Prompt
Scan the entries below for the word "lines". Copy out every line in which it occurs.

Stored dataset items
________________________________________
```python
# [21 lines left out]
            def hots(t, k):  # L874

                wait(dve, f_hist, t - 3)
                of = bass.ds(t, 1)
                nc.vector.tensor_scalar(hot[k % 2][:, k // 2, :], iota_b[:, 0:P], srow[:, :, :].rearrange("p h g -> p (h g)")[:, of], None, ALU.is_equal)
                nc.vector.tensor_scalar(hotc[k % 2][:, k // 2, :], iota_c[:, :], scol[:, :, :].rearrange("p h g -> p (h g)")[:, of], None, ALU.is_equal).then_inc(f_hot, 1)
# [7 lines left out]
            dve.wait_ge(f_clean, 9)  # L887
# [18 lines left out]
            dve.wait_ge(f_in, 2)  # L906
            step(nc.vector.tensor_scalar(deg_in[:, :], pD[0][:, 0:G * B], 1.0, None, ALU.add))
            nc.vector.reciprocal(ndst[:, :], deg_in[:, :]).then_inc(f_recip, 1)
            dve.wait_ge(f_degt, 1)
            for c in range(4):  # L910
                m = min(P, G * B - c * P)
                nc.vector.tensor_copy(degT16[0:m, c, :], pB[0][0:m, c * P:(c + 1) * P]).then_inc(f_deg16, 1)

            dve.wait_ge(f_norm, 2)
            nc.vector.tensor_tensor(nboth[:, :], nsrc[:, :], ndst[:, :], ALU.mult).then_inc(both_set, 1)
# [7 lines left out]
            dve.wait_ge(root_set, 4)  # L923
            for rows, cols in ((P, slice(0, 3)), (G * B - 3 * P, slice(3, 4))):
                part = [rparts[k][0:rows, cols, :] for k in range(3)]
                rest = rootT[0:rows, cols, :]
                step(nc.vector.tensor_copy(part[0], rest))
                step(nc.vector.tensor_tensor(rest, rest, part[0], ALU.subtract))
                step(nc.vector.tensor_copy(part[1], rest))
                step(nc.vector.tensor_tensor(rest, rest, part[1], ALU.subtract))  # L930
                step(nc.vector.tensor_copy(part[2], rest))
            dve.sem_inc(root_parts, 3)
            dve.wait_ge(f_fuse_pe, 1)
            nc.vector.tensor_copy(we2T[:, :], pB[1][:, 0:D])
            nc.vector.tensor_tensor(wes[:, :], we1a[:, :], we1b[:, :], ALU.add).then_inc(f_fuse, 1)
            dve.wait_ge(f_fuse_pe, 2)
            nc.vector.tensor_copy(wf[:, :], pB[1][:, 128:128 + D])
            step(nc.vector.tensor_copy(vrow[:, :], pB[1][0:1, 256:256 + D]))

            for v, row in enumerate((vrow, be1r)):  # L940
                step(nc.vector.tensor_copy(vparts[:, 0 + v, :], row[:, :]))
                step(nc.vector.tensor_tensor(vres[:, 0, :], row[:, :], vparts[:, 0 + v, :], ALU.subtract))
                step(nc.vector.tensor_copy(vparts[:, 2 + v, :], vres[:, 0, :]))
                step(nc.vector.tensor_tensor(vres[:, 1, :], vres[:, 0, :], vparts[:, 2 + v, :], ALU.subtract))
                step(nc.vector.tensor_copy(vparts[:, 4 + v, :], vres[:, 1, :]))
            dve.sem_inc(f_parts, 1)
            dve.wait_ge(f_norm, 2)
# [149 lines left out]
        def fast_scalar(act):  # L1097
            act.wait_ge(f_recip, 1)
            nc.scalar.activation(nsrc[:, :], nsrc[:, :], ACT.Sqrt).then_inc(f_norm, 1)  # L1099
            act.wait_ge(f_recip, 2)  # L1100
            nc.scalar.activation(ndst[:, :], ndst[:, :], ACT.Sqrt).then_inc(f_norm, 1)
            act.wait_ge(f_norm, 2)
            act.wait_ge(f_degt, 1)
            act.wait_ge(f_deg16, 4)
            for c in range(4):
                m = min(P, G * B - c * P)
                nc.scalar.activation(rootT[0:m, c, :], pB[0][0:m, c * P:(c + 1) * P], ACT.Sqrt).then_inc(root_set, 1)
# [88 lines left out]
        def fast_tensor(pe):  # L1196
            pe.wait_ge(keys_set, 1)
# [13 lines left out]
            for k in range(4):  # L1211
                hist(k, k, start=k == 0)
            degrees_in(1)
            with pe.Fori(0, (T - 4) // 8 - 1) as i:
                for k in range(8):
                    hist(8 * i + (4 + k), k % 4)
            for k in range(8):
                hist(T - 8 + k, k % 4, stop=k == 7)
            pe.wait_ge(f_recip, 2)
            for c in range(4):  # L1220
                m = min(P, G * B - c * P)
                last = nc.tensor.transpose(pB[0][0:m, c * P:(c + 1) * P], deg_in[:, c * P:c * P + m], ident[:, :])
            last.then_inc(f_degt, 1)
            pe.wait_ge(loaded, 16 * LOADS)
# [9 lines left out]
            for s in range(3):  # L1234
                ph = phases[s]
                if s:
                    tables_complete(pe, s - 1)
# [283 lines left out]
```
________________________________________
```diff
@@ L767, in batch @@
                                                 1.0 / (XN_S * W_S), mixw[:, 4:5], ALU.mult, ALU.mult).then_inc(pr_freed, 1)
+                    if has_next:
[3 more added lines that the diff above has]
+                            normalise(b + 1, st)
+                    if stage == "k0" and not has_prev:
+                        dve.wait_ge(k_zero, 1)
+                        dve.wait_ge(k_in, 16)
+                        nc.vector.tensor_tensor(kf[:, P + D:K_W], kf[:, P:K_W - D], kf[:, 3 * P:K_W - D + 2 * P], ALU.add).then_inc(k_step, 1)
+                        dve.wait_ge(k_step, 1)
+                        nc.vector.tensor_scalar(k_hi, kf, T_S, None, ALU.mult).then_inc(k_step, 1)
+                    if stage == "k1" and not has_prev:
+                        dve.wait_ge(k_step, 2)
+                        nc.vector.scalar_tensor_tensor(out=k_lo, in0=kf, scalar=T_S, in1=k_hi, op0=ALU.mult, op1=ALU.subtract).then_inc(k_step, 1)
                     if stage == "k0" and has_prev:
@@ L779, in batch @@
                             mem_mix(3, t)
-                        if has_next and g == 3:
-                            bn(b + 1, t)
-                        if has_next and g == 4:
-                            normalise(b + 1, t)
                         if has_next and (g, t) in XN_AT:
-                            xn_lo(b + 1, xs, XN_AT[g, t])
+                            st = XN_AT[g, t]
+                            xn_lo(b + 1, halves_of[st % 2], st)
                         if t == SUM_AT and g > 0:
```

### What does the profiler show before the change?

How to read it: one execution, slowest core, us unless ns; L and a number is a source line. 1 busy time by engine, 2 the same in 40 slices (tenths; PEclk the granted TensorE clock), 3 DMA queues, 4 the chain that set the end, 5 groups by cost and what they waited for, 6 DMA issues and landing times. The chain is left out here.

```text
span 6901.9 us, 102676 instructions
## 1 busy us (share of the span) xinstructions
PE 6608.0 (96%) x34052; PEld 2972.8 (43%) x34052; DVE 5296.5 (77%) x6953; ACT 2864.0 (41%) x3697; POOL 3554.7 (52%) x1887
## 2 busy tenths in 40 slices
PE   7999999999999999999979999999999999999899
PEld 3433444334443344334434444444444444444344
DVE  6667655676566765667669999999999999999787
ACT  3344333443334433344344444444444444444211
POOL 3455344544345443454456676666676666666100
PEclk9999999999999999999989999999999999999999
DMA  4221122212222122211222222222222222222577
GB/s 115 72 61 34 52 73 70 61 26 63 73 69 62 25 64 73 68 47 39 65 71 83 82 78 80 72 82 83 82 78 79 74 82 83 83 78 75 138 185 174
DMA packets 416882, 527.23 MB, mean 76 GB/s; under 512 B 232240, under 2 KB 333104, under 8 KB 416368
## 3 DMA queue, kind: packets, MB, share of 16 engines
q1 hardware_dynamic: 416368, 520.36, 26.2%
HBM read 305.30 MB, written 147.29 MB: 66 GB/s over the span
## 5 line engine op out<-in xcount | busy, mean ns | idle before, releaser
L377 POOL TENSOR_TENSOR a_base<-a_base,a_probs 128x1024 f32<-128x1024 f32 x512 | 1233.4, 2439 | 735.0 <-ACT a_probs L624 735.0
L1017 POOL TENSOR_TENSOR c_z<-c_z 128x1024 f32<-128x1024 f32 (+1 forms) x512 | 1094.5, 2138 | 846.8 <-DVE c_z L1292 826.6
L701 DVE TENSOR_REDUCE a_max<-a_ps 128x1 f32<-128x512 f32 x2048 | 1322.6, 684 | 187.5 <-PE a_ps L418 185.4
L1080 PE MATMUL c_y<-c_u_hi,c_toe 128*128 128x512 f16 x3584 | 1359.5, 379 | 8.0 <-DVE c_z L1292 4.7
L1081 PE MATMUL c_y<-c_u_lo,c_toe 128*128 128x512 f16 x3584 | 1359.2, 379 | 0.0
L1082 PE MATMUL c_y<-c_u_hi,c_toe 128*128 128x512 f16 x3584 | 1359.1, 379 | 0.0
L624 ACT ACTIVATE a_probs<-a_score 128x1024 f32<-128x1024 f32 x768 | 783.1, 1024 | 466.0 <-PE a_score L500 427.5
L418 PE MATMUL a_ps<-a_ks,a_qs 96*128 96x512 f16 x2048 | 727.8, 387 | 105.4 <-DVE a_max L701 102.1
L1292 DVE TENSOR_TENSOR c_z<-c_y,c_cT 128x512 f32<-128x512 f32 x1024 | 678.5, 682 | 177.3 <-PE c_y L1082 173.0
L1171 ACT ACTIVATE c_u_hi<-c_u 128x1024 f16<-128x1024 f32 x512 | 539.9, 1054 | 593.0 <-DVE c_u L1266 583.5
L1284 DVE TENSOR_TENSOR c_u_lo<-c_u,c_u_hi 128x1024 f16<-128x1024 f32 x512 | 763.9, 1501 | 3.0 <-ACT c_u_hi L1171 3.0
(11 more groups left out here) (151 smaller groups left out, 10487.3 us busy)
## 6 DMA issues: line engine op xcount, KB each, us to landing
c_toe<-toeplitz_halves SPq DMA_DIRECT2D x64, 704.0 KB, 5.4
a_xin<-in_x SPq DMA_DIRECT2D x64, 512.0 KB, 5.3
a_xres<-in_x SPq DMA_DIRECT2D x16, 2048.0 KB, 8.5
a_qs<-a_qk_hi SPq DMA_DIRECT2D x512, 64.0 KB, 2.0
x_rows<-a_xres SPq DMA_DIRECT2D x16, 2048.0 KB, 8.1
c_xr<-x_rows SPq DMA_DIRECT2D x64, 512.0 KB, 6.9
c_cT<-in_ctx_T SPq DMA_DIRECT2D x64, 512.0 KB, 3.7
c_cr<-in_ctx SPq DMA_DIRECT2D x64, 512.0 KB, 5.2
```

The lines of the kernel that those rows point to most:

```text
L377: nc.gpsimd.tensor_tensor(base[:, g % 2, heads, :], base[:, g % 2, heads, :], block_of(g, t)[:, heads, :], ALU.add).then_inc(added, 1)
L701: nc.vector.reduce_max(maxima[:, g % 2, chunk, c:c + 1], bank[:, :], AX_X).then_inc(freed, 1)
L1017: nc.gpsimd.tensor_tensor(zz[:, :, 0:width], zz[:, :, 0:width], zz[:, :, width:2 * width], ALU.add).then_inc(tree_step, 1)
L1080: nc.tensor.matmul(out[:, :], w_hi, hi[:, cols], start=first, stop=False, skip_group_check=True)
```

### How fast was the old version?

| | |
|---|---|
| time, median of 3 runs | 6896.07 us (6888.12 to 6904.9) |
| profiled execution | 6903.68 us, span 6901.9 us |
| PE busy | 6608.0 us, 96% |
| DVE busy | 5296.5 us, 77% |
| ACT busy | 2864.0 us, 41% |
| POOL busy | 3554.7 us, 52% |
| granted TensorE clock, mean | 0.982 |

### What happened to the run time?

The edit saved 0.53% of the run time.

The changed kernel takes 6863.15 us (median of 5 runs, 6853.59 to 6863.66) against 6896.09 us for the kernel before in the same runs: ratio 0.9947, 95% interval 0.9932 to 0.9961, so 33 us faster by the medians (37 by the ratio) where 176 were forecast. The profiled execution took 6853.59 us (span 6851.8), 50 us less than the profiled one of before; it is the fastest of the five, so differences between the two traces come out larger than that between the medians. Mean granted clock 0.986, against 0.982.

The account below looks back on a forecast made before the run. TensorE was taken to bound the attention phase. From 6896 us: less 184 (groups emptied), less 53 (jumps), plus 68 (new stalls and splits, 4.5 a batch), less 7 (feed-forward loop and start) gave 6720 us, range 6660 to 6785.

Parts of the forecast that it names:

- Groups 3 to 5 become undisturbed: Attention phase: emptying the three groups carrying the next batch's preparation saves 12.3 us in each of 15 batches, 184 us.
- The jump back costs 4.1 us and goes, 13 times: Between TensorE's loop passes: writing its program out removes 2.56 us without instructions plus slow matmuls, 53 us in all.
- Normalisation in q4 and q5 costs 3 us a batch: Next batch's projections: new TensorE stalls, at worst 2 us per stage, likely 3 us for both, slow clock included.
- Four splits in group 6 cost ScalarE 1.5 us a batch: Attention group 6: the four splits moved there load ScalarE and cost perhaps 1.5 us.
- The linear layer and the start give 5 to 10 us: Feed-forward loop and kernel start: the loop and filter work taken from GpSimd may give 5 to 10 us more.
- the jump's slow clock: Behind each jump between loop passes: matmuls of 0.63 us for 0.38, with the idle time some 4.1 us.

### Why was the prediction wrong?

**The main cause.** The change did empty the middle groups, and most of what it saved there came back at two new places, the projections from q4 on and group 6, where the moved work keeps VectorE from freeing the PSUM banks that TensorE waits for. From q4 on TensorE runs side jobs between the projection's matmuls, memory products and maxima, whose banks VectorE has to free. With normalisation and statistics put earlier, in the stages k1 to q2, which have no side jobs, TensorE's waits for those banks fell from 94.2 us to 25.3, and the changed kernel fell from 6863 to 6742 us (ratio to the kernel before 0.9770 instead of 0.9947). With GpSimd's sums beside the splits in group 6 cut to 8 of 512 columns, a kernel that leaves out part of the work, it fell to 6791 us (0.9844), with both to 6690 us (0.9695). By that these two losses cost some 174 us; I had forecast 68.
________________________________________
Reply to the exercise
# [21 lines left out]
# [7 lines left out]
# [18 lines left out]
# [7 lines left out]
# [149 lines left out]
# [88 lines left out]
# [13 lines left out]
# [9 lines left out]
# [283 lines left out]
[3 more added lines that the diff above has]
The lines of the kernel that those rows point to most:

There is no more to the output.